Dermatology is sometimes derided as a vanity-driven medical field, with the dermatologist seen as an examiner of acne while heart surgeons save lives.

But beyond skin cancer, which dermatologists deal with, there also is pemphigus vulgaris, which has nothing to do with helping people to look like supermodels: In bad cases of the blistering skin disease, which is caused by autoantibodies to the cell-cell adhesion molecule dsg-3, the victim's skin basically falls off.

With the advent of steroids and immunosuppressants, the disease usually is no longer fatal. Unfortunately, the side effects of the medications still can be, which makes the discovery and development of targeted treatments a high-priority item.

A paper in the Aug. 22, 2006, issue of the Proceedings of the National Academy of Sciences showed that inhibition of p38 MAP kinase might be useful in the fight against pemphigus vulgaris.
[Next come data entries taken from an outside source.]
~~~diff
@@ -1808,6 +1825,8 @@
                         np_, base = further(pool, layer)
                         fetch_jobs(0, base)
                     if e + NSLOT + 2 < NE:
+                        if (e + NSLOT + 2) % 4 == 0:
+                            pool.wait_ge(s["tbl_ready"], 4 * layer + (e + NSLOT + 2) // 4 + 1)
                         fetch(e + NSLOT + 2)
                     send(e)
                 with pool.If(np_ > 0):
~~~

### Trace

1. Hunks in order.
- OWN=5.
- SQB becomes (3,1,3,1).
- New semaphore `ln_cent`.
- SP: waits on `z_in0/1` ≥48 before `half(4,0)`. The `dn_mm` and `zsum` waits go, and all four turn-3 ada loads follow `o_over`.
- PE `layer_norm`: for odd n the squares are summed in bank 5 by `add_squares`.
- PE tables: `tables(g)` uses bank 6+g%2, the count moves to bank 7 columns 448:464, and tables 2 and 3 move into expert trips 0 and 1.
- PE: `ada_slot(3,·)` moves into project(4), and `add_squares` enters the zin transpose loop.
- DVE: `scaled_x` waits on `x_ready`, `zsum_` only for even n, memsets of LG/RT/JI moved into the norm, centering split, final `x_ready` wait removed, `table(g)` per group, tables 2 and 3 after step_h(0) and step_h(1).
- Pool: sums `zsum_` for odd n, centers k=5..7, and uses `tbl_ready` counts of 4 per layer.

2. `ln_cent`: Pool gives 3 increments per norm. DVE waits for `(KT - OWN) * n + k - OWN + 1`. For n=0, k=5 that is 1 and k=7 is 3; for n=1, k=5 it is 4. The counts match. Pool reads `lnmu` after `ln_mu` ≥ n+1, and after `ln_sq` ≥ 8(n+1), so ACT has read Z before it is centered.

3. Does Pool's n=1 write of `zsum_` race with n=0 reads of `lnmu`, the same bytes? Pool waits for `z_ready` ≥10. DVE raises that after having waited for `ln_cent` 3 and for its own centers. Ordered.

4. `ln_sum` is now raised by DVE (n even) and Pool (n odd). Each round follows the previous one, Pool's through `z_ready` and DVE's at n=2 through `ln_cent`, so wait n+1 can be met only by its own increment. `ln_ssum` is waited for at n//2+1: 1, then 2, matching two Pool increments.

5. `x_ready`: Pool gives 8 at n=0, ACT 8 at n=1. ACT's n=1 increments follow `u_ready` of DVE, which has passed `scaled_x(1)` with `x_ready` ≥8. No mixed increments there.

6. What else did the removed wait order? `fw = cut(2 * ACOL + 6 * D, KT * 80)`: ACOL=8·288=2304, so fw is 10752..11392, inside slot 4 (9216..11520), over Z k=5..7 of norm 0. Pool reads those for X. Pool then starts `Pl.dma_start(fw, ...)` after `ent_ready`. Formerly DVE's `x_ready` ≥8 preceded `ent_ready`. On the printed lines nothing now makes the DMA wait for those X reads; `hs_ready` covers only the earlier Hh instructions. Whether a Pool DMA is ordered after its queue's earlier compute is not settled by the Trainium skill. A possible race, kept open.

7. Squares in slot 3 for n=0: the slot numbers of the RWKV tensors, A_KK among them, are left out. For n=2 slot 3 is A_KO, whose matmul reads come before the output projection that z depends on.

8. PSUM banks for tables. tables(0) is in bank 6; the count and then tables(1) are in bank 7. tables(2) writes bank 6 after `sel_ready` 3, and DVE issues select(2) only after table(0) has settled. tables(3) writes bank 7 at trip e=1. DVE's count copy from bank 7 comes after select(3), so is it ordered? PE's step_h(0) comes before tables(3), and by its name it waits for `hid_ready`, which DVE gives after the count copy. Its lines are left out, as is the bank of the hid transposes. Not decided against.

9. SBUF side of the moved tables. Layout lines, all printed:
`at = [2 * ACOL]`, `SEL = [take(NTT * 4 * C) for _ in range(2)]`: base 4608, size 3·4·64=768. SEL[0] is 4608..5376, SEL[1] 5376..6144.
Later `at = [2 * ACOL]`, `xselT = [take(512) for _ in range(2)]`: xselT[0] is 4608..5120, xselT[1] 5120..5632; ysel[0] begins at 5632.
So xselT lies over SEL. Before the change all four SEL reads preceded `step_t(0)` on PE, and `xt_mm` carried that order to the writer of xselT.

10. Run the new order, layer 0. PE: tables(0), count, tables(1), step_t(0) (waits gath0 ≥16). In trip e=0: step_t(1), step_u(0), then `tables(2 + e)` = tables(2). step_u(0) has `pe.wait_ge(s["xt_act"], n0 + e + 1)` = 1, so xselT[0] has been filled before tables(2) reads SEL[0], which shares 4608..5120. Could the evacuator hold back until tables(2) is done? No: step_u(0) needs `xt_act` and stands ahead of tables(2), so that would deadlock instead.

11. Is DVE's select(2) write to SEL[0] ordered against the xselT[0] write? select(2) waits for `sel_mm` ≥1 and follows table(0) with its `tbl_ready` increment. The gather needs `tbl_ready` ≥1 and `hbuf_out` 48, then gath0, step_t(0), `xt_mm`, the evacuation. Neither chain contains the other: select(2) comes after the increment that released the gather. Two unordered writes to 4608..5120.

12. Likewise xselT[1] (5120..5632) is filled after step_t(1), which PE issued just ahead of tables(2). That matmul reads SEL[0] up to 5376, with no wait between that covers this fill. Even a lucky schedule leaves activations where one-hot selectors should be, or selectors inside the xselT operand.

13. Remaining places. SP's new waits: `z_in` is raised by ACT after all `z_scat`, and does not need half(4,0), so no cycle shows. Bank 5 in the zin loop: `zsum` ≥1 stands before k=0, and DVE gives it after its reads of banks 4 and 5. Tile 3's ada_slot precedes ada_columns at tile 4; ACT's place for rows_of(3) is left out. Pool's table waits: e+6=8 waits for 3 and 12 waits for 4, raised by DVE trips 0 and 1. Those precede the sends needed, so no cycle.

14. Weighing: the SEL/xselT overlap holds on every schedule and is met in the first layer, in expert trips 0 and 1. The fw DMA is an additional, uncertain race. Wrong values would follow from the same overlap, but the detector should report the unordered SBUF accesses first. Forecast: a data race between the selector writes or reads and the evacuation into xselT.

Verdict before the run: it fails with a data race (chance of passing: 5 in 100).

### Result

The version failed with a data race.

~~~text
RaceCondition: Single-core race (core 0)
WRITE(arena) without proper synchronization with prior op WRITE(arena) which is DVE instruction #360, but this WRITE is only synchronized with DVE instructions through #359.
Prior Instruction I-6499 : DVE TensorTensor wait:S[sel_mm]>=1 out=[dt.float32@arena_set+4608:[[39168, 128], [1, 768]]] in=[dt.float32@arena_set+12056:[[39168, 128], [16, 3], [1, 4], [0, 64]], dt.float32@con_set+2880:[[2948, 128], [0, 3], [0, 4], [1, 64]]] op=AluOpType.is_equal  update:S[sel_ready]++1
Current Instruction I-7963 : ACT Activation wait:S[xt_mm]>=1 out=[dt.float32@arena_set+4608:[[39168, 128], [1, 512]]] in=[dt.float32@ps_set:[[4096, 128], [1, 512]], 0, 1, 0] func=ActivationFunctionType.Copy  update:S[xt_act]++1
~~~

Senior author David Rubenstein, an associate professor of dermatology at the University of North Carolina at Chapel Hill, said that given his team's previous work, the findings are "logical, but nevertheless very exciting to us, because they suggest that the inhibitors that are being developed for inflammatory joint diseases might turn out to be extraordinarily useful for the treatment of pemphigus vulgaris."

In the work reported in PNAS, Rubenstein and his team transferred dsg-3 autoantibodies from patients into mice, which then developed the skin disease. Rubenstein emphasized that from the point of view of the mouse, the process is passive: "There is no active immune response," allowing the scientists to specifically assess the effects of the autoantibodies as opposed to other components of the immune system.

Using that model, Rubenstein's team previously had shown that p38 MAP kinase is activated after exposure to dsg-3 autoantibodies, as is the heat-shock protein HSP-27. In the new paper, the scientists showed that inhibiting p38 MAP kinase prevented the formation of blisters. The inhibitors did not prevent the binding of the autoantibody to skin cells; instead, it appeared to block the loss of cell-cell adhesion that occurs as p38 MAP kinase phosphorylates HSP-27, which in turn alters the cytoskeleton.

Rubenstein said he hopes the model will aid in the development of treatments that are targeted directly at p38 MAP kinase.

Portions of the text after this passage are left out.